Parmi les oiseaux, les perroquets vivent environ 5 fois plus longtemps que les cailles. Pourtant, il a été démontré que la synthèse de dérivés réactifs de l'oxygène dans le cœur, les muscles squelettiques, le foie et les érythrocytes intacts était identique chez les perroquets et les cailles, et donc qu'il n'y avait aucune corrélation avec leur différence de longévité[63]. Ces remarques continuent de jeter le doute sur la validité de la théorie du vieillissement par le stress oxydant[63].
Une conséquence de la théorie radicalaire est que les antioxydants comme la vitamine A, la vitamine C, la vitamine Eα-Tocophérol, le bêta-Carotène et la Superoxyde dismutase ralentissent le processus de vieillissement en réduisant l'action oxydante des radicaux libres sur les molécules biologiques cible et même en inhibant la formation de radicaux libres.

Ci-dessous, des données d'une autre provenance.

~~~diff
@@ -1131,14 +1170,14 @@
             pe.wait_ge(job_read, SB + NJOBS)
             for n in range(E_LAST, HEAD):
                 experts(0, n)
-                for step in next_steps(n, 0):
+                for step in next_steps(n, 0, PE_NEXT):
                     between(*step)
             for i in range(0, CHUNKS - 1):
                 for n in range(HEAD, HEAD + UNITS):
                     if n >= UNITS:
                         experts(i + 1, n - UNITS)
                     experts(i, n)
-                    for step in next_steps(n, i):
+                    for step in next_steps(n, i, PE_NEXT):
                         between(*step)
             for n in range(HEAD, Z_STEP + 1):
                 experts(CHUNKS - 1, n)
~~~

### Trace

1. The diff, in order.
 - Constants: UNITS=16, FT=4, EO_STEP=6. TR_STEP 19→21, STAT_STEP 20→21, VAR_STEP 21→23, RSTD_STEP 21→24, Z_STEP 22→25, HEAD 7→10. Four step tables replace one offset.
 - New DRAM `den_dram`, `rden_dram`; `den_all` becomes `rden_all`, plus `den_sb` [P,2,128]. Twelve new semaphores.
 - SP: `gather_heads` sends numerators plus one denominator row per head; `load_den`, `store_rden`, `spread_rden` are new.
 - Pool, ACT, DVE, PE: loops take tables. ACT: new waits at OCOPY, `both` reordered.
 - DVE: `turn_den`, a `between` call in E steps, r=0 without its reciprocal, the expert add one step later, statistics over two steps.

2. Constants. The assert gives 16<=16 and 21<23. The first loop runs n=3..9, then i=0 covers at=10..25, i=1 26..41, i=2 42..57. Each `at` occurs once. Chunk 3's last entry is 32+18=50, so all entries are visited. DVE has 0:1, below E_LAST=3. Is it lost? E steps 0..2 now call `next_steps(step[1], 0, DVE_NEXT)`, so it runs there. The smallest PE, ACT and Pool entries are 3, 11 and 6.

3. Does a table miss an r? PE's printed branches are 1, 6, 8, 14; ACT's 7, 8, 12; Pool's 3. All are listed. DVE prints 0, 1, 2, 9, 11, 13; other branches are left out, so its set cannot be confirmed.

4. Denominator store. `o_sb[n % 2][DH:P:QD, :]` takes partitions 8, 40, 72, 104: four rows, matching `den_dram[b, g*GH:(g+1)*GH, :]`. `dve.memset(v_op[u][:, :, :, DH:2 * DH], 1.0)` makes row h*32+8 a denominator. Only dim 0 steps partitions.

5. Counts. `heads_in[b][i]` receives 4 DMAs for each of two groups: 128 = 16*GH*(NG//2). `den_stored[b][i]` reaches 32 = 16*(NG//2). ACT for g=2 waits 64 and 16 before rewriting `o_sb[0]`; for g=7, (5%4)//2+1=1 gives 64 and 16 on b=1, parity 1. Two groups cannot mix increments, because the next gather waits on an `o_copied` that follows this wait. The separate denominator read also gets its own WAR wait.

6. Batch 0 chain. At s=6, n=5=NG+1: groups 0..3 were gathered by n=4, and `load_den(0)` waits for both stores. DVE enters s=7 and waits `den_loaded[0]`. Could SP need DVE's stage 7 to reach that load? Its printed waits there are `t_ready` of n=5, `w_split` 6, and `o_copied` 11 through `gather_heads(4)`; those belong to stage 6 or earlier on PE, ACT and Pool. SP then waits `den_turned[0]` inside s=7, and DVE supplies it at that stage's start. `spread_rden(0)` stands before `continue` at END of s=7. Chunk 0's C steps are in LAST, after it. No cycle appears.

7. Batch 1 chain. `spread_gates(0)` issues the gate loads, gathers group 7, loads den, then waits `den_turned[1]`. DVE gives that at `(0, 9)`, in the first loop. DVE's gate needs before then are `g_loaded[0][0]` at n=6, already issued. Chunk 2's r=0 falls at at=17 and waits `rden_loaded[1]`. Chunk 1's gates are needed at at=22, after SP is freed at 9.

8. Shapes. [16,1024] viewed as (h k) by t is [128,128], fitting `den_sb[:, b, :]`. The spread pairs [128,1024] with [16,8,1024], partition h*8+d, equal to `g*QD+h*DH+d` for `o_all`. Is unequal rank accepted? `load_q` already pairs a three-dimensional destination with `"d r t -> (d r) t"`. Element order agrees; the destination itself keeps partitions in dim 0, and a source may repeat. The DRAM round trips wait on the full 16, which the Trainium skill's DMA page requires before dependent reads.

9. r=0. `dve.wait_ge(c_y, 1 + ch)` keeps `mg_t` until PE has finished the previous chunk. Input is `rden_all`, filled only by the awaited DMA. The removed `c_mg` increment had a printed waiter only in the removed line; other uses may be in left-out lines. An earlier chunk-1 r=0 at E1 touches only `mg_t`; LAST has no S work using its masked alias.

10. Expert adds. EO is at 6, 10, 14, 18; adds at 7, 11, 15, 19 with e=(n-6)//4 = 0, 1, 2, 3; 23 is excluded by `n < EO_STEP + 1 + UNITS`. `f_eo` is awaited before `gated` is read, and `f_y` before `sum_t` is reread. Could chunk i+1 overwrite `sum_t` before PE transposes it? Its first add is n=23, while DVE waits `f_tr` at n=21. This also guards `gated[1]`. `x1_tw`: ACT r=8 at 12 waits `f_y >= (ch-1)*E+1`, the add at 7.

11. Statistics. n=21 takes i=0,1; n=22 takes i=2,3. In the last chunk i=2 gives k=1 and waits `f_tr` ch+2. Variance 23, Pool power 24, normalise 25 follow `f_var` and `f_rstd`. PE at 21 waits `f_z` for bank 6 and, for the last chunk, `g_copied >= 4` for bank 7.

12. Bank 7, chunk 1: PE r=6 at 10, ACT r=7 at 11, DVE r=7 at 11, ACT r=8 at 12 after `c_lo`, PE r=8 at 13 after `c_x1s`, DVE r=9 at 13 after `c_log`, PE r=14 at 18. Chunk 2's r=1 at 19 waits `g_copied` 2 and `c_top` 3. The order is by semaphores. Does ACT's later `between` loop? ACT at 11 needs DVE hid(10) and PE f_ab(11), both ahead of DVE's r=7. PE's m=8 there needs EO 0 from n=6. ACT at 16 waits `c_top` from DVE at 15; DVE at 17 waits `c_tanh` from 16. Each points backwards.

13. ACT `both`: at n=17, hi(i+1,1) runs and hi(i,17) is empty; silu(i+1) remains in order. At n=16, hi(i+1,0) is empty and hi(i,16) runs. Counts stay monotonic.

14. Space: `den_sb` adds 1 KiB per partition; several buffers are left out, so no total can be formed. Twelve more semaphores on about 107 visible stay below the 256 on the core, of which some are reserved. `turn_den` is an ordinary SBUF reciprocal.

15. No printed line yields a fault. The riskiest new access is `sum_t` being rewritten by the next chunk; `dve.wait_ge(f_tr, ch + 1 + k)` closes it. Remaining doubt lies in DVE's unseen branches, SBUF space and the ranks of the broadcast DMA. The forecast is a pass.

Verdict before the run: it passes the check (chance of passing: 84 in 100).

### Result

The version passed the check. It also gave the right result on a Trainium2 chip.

On cite souvent les antioxydants présents dans l'alimentation pour promouvoir la consommation de fruits et de légumes.
Néanmoins, quelques enquêtes récentes tendent à montrer que les régimes riches en antioxydants n'ont pas d'effet ou même, peuvent accroître la mortalité[64],[65],[66],[67],[68],[69] de certains cancers. Cela dit, il faut signaler une sérieuse limitation dans chacune de ces enquêtes, à savoir qu'elles se fondaient sur la consommation essentielle de suppléments vitaminés de synthèse. Dans une communication plus récente, la consommation de fruits et de légumes a été corrélée positivement à la longévité et à la diminution du « risque de développer un cancer en général[70] ».
Dans la mesure où les mécanismes de défense anti-oxydants résultent de la synergie de plusieurs substances, les bienfaits des thérapies à base d'antioxydants ne peuvent être établis qu'en développant des modèles non-élémentaires.
Les partisans du rôle favorable des antioxydants l’expliquent par l’« hormèse » : l’apport d’antioxydants vient modérer les réactions biologiques normales contre les radicaux libres, donc à un système davantage sensible à l'oxydation[71]. En outre, une étude recente sur les habitudes alimentaires de 478 000 Européens tend à montrer que la consommation de fruits et de légumes a peu ou pas d'effet sur la prévention des cancers[72].